On Thu, Jul 8, 2010 at 7:05 AM, Jason Aubrey <aubre...@gmail.com> wrote:
> Hi All,
>
> I recently set up svn over http for a project I'm involved with. One
> user made the following complaints:
>
> (1) Some svn clients do not support the http protocol.  This
> is a common occurrence when a user builds svn from source.
>
> Because the svn transport svn:// is the standard,
> internal transport for svn, every svn client should
> support it.

Yup: if you don't have the HTTPD or Apache include files installed,
known as the "httpd-devel" package under RPM based Linux distributions
like RedHat and Fedora, you can't build the relevant software because
you lack the compilation tools.

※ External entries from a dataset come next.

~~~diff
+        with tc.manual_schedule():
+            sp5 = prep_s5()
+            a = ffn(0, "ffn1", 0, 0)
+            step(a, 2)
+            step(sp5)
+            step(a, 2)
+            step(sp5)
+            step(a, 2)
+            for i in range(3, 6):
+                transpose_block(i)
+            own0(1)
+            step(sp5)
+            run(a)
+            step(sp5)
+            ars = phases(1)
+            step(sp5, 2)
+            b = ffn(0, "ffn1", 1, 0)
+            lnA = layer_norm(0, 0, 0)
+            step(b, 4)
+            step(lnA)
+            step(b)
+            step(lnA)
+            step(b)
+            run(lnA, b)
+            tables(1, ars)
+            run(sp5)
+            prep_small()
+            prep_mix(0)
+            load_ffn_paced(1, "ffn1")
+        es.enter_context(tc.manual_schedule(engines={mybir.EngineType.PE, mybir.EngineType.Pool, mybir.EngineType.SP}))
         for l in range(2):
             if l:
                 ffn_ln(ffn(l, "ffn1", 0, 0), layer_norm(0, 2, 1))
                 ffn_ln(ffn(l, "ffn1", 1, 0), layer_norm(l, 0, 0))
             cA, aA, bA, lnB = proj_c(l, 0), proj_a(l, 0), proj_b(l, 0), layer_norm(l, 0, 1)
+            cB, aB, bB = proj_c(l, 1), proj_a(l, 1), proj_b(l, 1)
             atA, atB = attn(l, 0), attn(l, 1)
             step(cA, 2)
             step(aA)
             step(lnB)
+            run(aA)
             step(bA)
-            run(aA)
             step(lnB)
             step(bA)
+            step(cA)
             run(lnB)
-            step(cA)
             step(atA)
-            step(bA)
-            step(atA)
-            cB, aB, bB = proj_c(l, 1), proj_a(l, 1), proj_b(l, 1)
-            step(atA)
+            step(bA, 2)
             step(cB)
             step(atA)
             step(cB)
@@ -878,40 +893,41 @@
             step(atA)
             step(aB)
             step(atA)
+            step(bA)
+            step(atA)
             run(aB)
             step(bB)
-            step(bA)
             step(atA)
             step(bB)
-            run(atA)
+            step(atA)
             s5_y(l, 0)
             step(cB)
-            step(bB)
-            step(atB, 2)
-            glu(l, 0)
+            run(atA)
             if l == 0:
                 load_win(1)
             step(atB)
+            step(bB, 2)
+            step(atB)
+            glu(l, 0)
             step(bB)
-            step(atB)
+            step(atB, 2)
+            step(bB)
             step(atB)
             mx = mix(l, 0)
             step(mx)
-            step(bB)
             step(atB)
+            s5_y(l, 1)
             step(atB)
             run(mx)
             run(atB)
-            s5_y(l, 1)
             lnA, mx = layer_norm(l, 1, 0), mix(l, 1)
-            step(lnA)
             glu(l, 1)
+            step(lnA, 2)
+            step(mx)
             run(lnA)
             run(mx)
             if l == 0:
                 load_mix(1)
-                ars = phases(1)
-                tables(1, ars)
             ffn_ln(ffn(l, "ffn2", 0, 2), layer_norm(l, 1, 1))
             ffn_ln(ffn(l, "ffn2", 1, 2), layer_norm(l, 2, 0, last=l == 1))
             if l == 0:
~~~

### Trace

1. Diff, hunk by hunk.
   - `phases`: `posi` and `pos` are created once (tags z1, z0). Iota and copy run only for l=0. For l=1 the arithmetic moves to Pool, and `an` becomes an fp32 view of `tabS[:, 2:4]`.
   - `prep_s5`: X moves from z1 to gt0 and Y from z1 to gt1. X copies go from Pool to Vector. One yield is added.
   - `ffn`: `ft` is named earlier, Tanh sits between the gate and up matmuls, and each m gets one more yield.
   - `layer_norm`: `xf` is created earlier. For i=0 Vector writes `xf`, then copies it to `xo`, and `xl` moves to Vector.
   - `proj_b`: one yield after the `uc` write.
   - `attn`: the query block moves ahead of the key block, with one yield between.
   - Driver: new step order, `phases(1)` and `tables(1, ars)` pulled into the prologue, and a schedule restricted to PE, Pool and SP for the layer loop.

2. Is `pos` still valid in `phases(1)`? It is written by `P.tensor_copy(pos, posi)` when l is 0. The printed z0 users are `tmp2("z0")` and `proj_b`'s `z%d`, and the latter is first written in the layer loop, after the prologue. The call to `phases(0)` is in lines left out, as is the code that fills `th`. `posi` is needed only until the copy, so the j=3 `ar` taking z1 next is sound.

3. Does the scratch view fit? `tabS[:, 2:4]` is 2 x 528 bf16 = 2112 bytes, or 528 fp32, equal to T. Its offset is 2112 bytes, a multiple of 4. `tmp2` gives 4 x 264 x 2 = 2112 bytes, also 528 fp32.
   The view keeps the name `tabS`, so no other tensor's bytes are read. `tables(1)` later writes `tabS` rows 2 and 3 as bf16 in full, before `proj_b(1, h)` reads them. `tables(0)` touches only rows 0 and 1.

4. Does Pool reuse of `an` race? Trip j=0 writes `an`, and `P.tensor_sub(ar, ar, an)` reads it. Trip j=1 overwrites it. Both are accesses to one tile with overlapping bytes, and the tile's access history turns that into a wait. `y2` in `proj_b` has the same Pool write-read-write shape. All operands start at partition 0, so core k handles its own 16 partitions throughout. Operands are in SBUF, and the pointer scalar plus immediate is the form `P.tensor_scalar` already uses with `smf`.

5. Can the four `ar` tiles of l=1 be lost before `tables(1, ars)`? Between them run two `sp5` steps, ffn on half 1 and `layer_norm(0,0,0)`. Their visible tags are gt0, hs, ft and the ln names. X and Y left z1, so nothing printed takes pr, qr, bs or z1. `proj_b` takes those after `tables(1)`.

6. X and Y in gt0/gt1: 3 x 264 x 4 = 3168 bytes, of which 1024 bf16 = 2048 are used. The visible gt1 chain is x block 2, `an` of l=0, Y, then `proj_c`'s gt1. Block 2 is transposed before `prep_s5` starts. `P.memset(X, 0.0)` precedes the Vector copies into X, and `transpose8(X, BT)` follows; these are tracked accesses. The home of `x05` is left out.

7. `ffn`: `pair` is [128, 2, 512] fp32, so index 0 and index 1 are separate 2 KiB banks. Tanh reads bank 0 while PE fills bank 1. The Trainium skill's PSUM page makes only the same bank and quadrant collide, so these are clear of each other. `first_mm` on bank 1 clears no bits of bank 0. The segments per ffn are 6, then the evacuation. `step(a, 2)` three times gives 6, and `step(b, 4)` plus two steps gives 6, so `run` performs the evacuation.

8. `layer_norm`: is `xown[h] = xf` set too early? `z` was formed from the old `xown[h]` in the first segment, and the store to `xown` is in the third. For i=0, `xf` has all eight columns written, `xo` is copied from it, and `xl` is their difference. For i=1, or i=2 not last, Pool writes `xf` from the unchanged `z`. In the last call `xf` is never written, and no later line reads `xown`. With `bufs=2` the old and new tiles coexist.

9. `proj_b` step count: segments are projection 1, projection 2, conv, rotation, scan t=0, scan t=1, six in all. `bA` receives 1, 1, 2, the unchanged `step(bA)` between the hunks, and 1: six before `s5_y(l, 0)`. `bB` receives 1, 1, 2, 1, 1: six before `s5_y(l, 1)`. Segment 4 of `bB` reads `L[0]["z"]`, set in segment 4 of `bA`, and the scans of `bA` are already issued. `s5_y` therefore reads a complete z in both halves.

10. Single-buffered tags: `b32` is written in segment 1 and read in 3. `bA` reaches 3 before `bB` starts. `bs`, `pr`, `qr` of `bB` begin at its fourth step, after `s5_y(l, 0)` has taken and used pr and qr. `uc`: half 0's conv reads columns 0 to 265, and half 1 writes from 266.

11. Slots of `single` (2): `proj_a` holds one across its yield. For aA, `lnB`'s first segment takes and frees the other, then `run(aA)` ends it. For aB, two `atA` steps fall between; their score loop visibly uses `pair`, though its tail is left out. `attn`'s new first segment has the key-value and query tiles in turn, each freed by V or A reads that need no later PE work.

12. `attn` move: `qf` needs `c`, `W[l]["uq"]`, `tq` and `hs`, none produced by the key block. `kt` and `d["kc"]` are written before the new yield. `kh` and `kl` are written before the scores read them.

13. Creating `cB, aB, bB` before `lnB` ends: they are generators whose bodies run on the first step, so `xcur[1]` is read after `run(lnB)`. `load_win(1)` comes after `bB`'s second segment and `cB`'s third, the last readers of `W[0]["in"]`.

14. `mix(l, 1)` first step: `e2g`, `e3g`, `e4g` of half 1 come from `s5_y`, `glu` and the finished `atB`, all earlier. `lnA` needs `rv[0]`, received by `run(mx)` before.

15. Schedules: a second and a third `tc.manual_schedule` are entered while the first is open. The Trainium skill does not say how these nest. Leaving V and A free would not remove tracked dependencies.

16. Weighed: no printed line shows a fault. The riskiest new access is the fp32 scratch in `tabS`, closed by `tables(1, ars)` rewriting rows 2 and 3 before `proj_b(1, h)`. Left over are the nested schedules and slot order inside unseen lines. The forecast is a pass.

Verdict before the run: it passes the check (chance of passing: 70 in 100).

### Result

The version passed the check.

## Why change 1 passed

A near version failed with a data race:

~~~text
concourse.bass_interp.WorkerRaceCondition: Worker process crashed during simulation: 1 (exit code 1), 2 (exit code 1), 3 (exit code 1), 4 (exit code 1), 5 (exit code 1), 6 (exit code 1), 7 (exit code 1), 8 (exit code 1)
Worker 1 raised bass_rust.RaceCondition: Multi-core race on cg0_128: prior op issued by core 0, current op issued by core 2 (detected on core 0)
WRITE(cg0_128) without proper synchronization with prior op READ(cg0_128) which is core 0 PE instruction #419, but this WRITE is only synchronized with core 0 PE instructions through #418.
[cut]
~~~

The "./configure" script detects this
and disables the relevant features.


> (2) When i attempted to download a single-file,
> svn complained that the file name was not a directory
> name and rejected the request.

You can't "check out" a single file, You can download it with the
"export" command, or a simple "wget".

> Is this true, that "some svn clients do not support http"?  This seems
> unlikely to me. And I found
> no examples when I searched google. I believe this user is on a Solaris
> machine.
>
> Also, should he be having trouble downloading a single file?  I can address
> this second issue
> with him - I primarily wanted to get the list's input on the first question.
>
> Thanks very much,
>
> Jason Aubrey
>

He's probably trying to check it out, not download it. Checkouts
create that ".svn" subdirectory, with its attached information about
the other contents of the directory.